Decisão polêmica de Fachin pode ter evitado um desabamento moral gigantesco

Pedro do Coutto

O ministro Edson Fachin, aceitando recurso dos advogados de Lula, ao anular as sentenças de Sergio Moro condenando o ex-presidente, na realidade salvou o país e o próprio Supremo de um desabamento moral gigantesco, levando a uma sensação de descrédito absoluto.

Tem-se a impressão que se trata de um paradoxo , mas examinando-se bem os fatos e também a entrevista de Edson Fachin à Aguirre Talento e Bela Megale no O Globo deste sábado, chega-se à conclusão de que o ministro salvou uma situação de absoluto negativismo político e jurídico.

 ANULAÇÃO – Estava em curso na Segunda Turma do STF uma outra matéria que tem como relator o ministro Gilmar Mendes propondo a anulação de todos os atos do ex-juiz no processo global da Lava Jato. Seria um hecatombe envolvendo aspectos financeiros de pelo menos R$ 4 bilhões que seriam devolvidos à condenados, em quantias resultantes de negócios ilícitos na Petrobras.

Edson Fachin remeteu sua decisão para o Plenário do Supremo, evitando assim a Segunda Turma formada por Gilmar Mendes, Ricardo Lewandowski, Cármen Lúcia, ele próprio Fachin e Nunes Marques.  O voto de Nunes Marques, ministro há pouco nomeado por Bolsonaro, é um mistério.

À primeira vista tinha-se a impressão de que ele acompanharia os votos no sentido da nulidade. Porém, pensando melhor, eu pessoalmente acredito que ele vai consultar o Palácio do Planalto porque nesta altura dos acontecimentos o que seria melhor para o presidente Jair Bolsonaro? Anular a sentença e habilitar Lula para 2022 ou manter Lula inabilitado para o desfecho das urnas da sucessão?

COMPLEXIDADE – Por aí se vê a complexidade da matéria. Em primeiro lugar, Fachin deslocou o alvo da Segunda Turma. Em segundo lugar, dirigiu o desfecho final para o Plenário, o que demonstra tacitamente a certeza de que seria derrotado na Segunda Turma, mas que poderá sair vitorioso na votação dos onze ministros.

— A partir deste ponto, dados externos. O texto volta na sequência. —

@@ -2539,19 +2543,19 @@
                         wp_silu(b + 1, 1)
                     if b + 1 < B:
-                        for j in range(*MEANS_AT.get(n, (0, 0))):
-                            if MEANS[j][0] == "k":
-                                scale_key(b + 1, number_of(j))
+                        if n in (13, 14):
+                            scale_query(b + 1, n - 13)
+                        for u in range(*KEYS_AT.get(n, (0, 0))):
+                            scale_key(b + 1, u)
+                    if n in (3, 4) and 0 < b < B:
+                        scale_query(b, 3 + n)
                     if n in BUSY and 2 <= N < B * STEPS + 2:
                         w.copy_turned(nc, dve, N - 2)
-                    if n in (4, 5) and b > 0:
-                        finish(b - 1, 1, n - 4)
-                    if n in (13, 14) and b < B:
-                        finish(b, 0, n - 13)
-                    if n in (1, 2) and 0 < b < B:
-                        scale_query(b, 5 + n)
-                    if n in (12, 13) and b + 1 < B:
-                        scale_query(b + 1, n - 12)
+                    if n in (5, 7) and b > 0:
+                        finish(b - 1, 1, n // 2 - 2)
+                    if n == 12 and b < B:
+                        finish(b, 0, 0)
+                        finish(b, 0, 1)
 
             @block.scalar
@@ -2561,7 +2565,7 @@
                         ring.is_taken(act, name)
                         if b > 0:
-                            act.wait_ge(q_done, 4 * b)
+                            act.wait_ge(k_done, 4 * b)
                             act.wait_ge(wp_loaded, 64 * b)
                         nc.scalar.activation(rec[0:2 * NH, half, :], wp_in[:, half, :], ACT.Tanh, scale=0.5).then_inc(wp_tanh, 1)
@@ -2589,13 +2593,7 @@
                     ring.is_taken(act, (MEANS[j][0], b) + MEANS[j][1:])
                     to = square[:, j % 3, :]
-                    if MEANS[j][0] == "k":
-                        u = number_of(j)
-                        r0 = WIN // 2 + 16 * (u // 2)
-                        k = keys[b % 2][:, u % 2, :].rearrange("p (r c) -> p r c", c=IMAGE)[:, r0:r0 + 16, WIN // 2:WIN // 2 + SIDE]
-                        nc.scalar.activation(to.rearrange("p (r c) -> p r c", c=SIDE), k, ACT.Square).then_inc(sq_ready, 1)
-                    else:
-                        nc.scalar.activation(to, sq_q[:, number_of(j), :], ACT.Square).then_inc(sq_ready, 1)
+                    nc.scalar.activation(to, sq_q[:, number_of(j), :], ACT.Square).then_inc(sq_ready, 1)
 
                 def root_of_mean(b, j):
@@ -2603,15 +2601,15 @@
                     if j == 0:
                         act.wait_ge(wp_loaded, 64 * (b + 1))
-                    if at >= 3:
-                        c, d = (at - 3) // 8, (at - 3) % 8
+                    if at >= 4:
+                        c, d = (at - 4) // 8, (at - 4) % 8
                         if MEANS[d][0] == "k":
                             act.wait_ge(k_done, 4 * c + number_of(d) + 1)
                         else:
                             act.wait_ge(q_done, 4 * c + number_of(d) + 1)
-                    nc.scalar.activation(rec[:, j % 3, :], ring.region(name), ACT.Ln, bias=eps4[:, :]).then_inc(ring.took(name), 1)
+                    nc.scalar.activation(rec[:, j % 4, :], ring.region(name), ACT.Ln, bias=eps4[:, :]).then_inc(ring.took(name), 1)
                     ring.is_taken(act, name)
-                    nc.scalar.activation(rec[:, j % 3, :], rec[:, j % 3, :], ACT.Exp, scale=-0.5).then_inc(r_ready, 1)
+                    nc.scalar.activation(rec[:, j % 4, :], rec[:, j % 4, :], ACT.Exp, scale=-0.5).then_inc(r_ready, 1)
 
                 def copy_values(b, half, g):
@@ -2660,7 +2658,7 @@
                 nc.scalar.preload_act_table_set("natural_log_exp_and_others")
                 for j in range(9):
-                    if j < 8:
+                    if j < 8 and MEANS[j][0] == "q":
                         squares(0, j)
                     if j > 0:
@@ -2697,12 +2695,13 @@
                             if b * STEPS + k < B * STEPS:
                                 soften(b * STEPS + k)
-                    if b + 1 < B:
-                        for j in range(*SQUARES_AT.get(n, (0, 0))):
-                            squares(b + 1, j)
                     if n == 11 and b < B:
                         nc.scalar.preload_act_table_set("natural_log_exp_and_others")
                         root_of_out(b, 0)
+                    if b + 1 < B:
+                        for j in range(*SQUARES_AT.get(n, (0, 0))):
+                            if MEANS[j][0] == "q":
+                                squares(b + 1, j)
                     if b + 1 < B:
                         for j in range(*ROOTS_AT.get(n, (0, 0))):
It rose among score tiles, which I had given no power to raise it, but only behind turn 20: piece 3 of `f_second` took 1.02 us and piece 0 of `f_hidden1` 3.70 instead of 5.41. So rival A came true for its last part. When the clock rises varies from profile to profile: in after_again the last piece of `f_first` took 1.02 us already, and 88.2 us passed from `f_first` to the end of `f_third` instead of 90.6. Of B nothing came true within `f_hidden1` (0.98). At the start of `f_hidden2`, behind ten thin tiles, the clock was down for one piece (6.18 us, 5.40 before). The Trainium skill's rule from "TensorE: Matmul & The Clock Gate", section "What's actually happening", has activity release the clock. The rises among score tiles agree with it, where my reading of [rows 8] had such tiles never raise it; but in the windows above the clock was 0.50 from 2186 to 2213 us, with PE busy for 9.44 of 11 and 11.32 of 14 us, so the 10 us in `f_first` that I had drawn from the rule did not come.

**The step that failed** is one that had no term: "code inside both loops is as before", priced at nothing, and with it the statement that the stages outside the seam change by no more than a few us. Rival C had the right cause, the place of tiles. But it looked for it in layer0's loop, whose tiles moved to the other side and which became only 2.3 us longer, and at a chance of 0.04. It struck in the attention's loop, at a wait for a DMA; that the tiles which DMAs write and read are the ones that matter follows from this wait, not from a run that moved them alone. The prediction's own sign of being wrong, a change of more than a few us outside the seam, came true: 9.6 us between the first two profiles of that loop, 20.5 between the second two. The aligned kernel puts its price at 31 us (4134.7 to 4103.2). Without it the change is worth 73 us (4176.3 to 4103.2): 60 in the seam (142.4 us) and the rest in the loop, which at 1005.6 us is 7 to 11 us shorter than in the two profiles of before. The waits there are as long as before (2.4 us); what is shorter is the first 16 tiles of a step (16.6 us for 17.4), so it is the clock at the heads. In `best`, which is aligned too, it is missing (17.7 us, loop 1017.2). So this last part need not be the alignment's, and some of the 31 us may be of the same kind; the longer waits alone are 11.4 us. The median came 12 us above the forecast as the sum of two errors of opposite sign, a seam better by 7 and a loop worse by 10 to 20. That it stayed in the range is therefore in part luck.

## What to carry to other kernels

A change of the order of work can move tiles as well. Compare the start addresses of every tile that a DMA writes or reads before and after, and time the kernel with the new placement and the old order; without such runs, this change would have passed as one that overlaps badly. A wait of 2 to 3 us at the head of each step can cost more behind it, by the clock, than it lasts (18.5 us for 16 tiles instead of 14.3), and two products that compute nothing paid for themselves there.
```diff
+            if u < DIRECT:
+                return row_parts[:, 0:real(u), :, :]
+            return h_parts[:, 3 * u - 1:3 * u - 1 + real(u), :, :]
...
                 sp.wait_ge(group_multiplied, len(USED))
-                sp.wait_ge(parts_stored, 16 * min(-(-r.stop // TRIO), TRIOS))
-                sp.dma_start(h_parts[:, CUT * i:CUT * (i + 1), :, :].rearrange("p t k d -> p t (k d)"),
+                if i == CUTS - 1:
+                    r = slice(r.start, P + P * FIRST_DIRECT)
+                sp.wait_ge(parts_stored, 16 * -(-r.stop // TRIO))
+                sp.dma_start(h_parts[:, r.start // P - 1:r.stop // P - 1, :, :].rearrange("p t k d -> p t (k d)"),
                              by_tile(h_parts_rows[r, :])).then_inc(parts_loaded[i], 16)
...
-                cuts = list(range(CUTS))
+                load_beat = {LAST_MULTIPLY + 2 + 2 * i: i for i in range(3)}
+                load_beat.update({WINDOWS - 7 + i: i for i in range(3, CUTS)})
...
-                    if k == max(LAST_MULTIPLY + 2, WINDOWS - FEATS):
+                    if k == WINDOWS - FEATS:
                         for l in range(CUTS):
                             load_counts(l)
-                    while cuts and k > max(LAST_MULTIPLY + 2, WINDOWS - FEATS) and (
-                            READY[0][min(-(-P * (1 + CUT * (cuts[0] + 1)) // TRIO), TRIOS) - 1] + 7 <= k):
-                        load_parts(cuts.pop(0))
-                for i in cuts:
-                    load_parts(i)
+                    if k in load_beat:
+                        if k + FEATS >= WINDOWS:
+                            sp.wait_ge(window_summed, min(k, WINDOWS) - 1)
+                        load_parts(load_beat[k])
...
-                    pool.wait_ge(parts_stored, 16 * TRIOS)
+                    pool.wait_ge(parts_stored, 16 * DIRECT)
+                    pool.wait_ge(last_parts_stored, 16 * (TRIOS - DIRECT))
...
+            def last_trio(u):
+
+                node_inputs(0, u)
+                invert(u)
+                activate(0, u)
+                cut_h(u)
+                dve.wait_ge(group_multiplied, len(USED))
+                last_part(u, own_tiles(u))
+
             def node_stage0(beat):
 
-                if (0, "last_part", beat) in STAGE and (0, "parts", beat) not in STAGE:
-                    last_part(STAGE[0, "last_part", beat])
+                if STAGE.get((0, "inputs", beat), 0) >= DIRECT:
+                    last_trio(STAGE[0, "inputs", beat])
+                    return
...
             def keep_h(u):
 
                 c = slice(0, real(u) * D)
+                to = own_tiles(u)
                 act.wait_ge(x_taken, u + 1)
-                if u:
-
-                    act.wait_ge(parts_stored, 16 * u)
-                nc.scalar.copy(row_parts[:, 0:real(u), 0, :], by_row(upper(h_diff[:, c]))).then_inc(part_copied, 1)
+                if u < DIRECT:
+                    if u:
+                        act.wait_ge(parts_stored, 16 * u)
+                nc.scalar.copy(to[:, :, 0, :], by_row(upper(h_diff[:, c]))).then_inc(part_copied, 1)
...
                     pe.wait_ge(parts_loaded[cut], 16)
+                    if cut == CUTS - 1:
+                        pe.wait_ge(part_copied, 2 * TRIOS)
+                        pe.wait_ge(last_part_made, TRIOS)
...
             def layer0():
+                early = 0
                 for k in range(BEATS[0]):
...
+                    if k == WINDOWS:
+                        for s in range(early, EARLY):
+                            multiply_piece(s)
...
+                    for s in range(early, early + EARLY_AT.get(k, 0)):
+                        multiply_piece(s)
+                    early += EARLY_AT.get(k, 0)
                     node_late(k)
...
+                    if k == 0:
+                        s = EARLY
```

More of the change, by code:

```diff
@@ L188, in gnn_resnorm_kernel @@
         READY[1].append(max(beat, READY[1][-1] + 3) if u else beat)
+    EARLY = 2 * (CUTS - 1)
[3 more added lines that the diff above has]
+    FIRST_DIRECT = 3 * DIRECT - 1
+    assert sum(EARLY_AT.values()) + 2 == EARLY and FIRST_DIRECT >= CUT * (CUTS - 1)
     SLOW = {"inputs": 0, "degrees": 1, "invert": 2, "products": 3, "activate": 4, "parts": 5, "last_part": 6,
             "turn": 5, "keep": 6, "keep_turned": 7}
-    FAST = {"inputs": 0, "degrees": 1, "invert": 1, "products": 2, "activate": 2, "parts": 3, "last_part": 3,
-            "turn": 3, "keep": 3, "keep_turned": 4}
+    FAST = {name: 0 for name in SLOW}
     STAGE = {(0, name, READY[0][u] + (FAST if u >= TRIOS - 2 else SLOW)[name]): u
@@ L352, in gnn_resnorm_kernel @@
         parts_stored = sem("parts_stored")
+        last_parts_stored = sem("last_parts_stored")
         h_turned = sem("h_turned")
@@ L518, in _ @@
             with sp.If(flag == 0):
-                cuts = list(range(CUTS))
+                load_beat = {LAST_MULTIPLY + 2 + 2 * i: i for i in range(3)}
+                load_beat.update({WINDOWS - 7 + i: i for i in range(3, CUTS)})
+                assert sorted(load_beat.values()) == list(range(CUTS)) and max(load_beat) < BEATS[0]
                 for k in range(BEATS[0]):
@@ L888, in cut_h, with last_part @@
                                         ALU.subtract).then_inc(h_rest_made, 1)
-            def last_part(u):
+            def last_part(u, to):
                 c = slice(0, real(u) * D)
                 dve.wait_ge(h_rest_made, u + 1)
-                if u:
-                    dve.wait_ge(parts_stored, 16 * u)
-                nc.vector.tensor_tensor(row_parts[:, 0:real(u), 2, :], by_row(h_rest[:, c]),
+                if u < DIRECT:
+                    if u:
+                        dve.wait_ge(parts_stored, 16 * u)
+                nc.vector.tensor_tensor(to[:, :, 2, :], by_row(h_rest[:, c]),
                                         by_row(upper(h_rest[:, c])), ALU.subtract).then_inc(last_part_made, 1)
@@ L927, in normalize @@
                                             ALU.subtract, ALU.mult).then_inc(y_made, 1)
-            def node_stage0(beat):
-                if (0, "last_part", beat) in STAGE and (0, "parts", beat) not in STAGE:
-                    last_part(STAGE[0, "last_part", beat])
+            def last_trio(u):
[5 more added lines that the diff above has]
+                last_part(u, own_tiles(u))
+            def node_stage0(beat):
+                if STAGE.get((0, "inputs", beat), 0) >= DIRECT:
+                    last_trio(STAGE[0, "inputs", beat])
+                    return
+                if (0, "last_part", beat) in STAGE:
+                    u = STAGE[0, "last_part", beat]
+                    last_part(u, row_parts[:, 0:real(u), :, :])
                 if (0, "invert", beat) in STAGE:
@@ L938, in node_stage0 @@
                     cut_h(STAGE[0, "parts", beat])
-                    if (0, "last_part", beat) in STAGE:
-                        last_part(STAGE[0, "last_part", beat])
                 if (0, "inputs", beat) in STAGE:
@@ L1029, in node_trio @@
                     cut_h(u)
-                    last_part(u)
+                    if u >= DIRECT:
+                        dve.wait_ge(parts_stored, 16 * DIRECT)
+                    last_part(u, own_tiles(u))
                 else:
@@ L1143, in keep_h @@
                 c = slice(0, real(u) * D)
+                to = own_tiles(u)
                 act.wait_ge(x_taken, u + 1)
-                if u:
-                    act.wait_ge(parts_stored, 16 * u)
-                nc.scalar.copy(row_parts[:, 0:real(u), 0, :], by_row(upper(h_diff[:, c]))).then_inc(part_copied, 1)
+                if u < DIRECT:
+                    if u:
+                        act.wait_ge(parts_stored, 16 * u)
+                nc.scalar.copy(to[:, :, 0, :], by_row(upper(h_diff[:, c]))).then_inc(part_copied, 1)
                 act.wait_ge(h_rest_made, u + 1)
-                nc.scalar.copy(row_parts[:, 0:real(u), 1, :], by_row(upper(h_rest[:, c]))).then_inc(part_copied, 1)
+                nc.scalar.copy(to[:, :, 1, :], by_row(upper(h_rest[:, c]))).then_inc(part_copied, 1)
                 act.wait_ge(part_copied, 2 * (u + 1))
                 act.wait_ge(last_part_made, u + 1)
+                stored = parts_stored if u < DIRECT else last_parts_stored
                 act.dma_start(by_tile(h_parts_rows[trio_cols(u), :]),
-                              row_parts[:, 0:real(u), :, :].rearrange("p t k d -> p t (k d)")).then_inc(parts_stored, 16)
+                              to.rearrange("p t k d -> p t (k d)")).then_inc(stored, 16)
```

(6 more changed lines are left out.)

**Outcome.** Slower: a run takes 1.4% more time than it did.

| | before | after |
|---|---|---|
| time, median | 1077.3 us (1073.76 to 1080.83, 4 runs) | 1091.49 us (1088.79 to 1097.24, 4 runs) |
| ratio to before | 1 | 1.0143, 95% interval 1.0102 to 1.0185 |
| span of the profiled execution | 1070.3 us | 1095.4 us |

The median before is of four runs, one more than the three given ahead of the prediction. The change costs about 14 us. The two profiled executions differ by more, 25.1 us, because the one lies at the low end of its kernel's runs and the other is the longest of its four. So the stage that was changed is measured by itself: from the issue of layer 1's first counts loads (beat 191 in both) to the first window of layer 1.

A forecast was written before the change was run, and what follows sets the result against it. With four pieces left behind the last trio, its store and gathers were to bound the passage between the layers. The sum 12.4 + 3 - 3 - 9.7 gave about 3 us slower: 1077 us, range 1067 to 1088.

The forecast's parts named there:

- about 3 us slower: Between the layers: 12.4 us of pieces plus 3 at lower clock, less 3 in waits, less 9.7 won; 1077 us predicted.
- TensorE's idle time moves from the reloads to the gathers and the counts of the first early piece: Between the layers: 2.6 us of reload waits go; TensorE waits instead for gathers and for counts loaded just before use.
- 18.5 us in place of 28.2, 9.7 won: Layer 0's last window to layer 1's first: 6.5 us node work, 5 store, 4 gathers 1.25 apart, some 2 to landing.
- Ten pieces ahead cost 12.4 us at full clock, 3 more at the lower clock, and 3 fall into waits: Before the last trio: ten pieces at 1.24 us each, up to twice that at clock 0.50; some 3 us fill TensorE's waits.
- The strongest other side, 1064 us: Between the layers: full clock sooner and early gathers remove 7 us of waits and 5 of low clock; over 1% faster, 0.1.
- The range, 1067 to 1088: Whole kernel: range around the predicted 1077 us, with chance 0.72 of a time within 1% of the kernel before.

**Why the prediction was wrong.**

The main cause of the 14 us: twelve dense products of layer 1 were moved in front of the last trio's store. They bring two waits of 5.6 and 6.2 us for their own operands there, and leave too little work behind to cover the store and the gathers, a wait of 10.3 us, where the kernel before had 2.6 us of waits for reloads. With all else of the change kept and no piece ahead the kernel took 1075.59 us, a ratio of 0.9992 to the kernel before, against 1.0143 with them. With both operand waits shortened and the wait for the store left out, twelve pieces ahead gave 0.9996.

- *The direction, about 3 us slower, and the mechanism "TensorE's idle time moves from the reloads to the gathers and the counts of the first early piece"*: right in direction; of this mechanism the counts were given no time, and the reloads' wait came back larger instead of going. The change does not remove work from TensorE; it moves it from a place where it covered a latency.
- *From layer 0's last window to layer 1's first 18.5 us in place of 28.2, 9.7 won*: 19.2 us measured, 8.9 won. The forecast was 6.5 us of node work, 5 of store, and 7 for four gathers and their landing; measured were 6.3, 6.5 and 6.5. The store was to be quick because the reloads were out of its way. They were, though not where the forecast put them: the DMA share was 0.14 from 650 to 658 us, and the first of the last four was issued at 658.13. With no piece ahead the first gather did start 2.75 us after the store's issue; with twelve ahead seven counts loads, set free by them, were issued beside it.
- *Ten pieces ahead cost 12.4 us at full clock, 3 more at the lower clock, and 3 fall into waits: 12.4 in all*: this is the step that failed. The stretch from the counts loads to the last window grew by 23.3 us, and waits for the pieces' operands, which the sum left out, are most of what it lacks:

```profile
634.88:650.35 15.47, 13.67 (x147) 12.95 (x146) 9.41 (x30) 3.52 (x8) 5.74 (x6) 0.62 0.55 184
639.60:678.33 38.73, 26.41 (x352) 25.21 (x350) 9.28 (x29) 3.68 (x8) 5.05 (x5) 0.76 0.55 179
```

Há um fato surpreendente: reportagem de Marcelo Rocha e Matheus Teixeira, Folha de São Paulo, que inclui declarações de Sergio Moro elogiando amplamente o ministro Edson Fachin, tendo colocado nas redes sociais um texto destacando este aspecto.

Disse Moro: “Repudio ofensas e ataques pessoais ao Ministro Edson Fachin do STF, magistrado técnico e com atuação destacada na Operação Lava Jato. Qualquer discordância quanto à decisão deve ser objeto de recurso, não de perseguição”.

ELOGIO – A impressão do paradoxo é apenas superficial ao meu ver, pois no fundo o ex-magistrado, que teve as suas sentenças anuladas, elogia e destaca o perfil de quem as anulou. Mas o fato mais sensível é que no fundo Sergio Moro ficou favorável à iniciativa de Fachin porque senão todas as suas sentenças anuladas fariam desaparecer a própria operação Lava Jato.

O caso da parcialidade não pode ser aplicado a todos os processos que foram parar em Curitiba. Se assim fosse, não haveria distinção de um processo para outro. Portanto, Fachin anulou os quatro processos específicos de Lula, não todos os processos como se pensou na Segunda Turma, com base no retrospecto de outras sentenças.

MUDANÇA DE PLANO – Um dos reflexos imediatos da candidatura de Lula foi destacado ontem no Estado de São Paulo: o governador João Doria retirou o seu nome na sucessão presidencial e vai disputar sua reeleição em São Paulo.

É provável, inclusive, que  Doria indique um nome para companheiro de chapa de Lula. Isso não afasta Rodrigo Maia da articulação política ao longo desses dois anos que nos separam das urnas. Vale a pena esperar pela reação de Ciro Gomes e de Luciano Huck.